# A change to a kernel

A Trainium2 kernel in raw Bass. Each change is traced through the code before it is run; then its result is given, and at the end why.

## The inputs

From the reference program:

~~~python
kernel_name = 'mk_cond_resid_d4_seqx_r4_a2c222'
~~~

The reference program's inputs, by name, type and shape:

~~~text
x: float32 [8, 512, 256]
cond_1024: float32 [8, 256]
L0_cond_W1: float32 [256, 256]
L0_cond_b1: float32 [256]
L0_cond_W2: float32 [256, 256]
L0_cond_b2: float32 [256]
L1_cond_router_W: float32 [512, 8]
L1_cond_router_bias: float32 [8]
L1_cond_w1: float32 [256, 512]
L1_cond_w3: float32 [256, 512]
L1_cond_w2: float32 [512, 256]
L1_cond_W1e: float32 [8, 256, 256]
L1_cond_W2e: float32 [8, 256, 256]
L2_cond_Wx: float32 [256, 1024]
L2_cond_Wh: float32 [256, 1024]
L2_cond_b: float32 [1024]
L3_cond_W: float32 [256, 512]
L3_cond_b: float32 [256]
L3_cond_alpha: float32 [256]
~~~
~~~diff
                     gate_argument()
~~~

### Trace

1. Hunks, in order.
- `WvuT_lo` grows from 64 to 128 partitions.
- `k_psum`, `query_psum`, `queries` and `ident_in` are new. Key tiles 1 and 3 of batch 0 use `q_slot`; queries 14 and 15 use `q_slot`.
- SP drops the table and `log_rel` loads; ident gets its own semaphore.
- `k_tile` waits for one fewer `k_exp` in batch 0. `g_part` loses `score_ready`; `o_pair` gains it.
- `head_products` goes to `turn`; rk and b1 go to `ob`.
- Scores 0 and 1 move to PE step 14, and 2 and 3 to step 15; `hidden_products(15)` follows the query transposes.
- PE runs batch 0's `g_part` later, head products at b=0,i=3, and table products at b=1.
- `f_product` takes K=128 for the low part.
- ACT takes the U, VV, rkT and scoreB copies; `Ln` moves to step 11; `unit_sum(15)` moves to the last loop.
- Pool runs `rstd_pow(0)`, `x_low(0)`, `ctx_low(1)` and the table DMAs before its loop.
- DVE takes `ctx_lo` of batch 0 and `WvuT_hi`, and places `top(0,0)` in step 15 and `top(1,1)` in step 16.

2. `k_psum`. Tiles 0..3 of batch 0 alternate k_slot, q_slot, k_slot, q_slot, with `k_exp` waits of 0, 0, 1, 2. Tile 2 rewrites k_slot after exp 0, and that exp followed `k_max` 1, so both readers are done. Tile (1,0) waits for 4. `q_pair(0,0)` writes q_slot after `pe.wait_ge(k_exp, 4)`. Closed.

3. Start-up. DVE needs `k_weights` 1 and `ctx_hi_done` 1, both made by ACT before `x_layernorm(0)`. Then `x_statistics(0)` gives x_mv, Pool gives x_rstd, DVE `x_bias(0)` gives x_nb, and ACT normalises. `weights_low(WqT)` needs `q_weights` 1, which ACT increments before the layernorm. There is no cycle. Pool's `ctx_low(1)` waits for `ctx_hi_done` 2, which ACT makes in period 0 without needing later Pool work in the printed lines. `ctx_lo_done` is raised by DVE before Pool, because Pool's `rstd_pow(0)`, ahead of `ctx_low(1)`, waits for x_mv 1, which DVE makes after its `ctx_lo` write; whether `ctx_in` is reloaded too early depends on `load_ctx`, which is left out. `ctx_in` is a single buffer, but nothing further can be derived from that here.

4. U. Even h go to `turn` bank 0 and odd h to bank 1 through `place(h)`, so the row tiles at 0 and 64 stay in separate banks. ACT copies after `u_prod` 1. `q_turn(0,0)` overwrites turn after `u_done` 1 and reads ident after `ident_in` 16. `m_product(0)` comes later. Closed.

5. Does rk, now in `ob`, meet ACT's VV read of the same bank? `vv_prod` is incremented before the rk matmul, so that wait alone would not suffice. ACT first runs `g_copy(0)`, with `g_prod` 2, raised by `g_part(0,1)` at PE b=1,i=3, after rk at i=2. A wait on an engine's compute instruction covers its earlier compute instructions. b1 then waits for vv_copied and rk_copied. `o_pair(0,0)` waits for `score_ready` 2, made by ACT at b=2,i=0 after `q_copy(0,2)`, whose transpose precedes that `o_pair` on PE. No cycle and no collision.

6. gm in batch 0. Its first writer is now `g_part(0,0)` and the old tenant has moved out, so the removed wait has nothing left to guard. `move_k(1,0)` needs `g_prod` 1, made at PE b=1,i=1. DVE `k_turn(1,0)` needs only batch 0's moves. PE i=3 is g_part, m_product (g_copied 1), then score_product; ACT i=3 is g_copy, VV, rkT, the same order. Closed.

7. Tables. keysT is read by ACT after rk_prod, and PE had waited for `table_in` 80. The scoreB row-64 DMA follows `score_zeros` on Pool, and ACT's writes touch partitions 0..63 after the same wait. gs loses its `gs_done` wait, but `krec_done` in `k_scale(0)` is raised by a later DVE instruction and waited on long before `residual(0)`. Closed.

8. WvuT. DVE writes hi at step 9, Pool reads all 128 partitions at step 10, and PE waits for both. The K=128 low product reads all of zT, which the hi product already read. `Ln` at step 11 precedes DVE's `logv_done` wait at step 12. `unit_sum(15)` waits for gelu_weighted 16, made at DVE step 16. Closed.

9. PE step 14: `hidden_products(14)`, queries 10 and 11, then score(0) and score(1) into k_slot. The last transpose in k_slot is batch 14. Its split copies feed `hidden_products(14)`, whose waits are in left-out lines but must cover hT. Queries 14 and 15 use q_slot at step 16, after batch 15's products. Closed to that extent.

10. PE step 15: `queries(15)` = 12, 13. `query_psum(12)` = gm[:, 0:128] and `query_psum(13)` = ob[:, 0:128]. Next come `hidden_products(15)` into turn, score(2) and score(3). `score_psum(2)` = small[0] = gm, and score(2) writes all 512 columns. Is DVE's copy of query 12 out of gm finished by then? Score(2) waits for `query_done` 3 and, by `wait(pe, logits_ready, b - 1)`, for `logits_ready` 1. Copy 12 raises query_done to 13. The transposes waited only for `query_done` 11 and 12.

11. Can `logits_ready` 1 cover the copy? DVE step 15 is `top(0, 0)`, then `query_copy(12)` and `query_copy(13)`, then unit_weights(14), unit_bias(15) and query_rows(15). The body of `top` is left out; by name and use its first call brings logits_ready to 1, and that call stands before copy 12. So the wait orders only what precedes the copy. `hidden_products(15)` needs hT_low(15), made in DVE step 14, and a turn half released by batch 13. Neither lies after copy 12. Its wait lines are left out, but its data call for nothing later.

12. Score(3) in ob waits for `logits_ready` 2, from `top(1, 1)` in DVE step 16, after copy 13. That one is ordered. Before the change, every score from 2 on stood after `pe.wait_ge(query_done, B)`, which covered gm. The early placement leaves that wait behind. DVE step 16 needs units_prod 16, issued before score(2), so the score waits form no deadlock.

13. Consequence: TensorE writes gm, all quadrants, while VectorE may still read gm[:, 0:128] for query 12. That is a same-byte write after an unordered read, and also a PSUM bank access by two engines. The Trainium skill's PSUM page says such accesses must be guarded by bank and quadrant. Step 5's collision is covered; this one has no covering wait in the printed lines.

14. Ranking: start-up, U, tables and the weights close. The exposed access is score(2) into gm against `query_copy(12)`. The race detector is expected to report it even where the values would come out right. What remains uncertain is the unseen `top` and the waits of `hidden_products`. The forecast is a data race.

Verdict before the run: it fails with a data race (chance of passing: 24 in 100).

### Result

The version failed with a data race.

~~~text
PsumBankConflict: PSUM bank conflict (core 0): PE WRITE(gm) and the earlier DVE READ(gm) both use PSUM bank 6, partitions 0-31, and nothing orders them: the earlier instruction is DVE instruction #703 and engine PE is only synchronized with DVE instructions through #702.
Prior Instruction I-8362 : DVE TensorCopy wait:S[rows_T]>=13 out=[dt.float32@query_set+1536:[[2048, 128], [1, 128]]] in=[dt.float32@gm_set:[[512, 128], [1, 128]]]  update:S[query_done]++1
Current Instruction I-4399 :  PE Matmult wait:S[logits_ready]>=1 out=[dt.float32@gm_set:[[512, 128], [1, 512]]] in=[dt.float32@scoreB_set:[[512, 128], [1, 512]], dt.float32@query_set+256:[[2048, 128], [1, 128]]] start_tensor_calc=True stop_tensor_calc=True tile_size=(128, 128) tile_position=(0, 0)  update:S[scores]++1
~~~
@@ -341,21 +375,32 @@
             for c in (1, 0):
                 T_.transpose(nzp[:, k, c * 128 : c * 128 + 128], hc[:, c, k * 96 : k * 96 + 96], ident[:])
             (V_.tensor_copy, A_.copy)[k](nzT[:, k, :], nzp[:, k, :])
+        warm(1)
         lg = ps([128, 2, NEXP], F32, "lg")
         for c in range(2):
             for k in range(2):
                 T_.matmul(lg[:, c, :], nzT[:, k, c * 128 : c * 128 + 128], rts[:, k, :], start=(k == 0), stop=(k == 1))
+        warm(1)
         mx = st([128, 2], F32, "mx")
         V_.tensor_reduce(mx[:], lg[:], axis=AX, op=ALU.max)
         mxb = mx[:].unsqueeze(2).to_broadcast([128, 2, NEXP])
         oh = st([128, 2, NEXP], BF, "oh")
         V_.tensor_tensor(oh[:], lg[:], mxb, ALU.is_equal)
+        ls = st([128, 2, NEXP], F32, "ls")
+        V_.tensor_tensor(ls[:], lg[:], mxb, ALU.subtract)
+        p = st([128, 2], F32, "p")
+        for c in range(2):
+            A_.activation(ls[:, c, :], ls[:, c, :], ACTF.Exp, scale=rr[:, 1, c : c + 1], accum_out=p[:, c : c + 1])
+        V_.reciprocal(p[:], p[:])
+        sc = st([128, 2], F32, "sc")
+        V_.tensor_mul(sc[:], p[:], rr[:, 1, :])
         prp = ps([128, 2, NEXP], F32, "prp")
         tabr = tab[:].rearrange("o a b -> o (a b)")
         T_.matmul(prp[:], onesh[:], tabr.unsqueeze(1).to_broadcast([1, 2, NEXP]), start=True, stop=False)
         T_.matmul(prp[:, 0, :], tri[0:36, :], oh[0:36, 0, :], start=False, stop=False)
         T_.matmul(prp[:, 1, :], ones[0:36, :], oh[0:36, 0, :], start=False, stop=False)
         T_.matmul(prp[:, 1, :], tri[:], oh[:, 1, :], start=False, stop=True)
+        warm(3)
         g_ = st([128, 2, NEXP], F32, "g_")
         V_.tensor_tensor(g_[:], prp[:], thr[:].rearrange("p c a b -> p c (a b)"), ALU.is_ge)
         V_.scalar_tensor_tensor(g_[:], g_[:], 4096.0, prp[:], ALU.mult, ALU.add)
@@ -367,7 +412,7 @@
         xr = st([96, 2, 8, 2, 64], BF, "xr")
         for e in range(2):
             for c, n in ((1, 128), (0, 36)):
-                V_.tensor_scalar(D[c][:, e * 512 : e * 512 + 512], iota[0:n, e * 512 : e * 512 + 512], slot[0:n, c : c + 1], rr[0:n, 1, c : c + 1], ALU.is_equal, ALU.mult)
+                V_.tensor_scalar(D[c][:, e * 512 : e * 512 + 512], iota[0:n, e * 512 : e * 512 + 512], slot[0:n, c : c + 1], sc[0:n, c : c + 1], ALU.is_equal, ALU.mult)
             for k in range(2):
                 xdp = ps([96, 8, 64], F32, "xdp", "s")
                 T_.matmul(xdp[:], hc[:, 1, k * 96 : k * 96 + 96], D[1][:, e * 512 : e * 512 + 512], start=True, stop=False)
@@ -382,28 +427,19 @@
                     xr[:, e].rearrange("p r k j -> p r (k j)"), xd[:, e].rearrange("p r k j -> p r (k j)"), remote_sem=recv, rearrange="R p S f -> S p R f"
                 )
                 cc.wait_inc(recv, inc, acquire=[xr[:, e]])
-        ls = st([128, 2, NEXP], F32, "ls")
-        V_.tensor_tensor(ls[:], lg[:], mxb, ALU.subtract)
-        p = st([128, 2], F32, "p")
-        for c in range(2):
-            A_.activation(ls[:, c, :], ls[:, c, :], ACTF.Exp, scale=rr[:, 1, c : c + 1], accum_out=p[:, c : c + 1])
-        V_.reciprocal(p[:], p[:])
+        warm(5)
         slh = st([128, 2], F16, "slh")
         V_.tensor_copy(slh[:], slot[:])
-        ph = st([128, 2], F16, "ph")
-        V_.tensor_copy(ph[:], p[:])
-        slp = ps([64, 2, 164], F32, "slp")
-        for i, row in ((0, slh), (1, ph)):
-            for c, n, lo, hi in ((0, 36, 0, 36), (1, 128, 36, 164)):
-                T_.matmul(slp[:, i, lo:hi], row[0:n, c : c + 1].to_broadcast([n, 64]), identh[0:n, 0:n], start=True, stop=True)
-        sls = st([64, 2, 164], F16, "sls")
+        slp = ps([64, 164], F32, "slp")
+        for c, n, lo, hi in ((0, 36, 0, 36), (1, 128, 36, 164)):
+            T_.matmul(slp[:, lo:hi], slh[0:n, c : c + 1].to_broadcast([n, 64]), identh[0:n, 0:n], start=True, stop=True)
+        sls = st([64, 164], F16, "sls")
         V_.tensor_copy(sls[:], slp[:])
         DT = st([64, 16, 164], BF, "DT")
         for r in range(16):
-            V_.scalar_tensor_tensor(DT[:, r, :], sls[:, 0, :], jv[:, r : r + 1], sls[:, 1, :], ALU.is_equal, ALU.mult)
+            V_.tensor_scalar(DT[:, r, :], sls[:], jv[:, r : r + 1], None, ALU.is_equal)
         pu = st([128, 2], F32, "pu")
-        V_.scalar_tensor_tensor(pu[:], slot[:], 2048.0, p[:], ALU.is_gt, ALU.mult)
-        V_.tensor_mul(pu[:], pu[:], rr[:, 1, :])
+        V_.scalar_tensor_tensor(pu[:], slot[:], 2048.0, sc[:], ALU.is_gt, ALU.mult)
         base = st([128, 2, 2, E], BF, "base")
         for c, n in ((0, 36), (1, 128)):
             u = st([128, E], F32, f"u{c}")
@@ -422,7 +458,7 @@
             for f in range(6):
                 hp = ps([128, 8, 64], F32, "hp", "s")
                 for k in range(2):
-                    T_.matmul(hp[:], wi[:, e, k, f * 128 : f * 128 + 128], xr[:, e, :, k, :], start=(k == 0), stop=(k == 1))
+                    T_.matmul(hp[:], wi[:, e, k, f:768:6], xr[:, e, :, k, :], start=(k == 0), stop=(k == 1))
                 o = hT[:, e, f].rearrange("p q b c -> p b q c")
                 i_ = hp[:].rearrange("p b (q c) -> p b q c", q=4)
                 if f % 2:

TASK ITEM: Transcribe each line of the data above, unaltered, from the one where "- Pool runs" appears to the one where "- DVE takes" appears, inclusive of both.

SOLUTION TO THIS TASK:
- Pool runs `rstd_pow(0)`, `x_low(0)`, `ctx_low(1)` and the table DMAs before its loop.
- DVE takes `ctx_lo` of batch 0 and `WvuT_hi`, and places `top(0,0)` in step 15 and `top(1,1)` in step 16.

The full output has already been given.